● Aim of the task: Find all lines in the listing that include the word "takes", then copy them.

--- Material to process ---

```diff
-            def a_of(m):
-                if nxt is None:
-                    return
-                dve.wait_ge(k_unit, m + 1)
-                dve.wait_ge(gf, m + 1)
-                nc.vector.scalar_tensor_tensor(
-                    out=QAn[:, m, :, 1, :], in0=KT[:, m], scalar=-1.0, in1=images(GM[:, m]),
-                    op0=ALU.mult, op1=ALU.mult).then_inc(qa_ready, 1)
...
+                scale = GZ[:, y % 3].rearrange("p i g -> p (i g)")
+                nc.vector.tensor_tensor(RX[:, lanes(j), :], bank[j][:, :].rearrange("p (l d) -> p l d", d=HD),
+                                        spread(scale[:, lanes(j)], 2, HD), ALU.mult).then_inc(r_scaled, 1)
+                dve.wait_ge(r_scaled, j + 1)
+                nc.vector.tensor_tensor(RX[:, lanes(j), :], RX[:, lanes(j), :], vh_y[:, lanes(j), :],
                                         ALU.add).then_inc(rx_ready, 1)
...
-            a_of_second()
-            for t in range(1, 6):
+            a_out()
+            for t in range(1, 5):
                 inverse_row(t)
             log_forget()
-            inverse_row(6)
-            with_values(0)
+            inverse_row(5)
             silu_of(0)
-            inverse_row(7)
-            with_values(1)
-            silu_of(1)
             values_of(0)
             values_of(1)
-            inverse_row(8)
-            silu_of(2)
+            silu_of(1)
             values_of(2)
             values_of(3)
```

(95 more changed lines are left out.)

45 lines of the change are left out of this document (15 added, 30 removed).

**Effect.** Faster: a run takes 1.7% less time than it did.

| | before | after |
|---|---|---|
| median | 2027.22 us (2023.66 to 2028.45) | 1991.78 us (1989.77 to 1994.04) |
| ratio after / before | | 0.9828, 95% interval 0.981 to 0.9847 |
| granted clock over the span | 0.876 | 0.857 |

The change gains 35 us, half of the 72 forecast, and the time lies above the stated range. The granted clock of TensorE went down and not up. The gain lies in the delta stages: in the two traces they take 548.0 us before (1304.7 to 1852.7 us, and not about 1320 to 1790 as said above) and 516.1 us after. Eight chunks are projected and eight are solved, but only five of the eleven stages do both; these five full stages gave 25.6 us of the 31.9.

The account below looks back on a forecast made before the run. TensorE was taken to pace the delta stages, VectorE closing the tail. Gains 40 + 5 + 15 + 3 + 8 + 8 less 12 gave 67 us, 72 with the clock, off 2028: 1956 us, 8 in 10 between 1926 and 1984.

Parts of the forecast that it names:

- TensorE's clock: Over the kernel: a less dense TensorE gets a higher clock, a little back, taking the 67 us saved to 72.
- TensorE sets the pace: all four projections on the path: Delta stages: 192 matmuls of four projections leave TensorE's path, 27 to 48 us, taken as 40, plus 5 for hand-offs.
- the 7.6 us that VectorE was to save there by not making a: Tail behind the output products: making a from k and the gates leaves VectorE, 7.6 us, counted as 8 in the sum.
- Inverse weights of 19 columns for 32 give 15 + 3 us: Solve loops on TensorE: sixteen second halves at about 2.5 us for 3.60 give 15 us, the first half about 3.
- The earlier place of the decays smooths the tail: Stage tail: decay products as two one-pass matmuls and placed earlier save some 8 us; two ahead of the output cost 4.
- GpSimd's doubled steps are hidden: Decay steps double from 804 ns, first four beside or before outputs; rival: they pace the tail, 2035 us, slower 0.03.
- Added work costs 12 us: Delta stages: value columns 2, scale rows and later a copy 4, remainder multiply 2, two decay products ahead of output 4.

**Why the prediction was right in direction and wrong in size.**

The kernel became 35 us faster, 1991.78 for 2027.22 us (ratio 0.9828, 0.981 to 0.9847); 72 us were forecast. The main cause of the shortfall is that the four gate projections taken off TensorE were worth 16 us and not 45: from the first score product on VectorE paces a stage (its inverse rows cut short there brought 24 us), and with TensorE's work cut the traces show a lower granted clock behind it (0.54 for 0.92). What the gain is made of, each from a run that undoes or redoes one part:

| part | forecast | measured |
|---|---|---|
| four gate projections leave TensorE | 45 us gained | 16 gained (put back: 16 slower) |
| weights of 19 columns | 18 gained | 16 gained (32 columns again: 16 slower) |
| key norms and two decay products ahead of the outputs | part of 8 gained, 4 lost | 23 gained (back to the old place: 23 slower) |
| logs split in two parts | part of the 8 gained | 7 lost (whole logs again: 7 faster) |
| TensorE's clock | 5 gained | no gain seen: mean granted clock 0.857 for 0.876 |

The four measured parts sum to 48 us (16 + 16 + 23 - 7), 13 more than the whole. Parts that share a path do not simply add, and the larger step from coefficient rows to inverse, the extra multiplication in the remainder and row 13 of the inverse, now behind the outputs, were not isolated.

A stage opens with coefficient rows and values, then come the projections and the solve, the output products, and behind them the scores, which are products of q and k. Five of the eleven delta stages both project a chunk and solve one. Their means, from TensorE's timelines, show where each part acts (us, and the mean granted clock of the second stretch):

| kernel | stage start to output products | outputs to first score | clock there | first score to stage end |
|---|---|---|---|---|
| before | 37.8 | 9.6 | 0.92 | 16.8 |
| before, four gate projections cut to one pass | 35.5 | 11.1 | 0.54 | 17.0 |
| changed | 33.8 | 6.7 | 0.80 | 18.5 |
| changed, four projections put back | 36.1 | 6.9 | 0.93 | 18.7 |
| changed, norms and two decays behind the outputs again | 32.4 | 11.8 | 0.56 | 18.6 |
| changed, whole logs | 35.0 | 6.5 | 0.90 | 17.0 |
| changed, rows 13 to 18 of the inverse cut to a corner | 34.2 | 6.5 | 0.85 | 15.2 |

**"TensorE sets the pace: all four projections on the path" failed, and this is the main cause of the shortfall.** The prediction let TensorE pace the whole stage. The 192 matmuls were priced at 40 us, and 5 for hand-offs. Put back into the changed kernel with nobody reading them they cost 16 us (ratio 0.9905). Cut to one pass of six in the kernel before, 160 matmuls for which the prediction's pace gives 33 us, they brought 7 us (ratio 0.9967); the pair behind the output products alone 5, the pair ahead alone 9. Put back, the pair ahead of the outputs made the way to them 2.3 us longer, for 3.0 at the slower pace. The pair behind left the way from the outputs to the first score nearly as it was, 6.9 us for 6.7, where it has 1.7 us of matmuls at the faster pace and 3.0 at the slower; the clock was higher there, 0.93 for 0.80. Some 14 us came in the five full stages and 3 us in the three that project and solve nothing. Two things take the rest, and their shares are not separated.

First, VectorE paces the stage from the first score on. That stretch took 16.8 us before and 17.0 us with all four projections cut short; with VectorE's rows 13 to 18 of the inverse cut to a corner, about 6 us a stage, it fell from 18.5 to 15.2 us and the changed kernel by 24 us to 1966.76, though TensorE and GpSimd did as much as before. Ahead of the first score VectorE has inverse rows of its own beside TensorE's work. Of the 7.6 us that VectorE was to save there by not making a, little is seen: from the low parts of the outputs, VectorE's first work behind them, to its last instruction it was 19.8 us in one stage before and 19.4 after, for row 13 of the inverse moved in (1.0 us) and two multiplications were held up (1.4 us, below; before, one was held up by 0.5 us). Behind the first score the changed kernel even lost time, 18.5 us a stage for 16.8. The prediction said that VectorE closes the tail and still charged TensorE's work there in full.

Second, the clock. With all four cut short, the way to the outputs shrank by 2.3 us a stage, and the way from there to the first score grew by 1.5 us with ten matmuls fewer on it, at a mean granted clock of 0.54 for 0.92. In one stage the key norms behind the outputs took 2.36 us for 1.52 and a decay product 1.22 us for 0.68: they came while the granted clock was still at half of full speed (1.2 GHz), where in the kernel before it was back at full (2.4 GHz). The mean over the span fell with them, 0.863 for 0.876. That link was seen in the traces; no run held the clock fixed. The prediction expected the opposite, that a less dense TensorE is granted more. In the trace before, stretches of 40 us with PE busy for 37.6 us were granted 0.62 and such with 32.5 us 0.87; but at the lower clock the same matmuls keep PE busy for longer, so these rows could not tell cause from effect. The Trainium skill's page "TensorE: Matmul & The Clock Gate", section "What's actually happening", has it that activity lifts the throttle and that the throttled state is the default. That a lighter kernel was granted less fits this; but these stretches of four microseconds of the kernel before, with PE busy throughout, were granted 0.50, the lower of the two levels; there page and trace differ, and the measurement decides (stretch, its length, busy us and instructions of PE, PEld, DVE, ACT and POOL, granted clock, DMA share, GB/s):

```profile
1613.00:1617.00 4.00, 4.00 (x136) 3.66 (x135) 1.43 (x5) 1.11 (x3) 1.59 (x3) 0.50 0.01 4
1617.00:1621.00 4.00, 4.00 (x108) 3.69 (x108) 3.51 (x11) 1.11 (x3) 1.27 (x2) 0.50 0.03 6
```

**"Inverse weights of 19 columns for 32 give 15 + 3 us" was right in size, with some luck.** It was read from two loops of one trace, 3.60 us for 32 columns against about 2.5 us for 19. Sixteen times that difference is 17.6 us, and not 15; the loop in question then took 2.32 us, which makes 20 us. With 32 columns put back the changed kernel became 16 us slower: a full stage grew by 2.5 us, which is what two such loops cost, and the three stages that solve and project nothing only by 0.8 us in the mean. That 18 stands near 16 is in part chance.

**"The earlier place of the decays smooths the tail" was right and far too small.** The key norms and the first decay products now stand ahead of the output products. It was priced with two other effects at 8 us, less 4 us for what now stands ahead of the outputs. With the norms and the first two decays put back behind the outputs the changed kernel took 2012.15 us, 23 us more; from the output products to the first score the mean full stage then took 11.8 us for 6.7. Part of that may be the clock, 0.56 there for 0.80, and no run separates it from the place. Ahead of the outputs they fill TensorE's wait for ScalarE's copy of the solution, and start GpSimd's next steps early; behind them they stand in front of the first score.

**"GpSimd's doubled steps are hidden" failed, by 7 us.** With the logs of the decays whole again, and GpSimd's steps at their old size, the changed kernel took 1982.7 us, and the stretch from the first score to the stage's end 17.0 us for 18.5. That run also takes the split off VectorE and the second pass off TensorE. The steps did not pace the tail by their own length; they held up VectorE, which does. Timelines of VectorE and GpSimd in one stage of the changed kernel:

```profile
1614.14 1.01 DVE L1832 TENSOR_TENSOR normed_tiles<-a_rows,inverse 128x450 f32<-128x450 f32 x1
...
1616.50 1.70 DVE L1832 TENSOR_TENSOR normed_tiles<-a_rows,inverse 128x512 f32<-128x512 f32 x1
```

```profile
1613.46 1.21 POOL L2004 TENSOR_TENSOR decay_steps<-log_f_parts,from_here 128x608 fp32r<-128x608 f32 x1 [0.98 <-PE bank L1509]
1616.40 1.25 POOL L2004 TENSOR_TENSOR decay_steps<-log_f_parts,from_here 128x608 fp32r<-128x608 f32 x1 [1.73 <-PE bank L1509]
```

---

● Exercise output:
**Effect.** Faster: a run takes 1.7% less time than it did.
**"GpSimd's doubled steps are hidden" failed, by 7 us.** With the logs of the decays whole again, and GpSimd's steps at their old size, the changed kernel took 1982.7 us, and the stretch from the first score to the stage's end 17.0 us for 18.5. That run also takes the split off VectorE and the second pass off TensorE. The steps did not pace the tail by their own length; they held up VectorE, which does. Timelines of VectorE and GpSimd in one stage of the changed kernel:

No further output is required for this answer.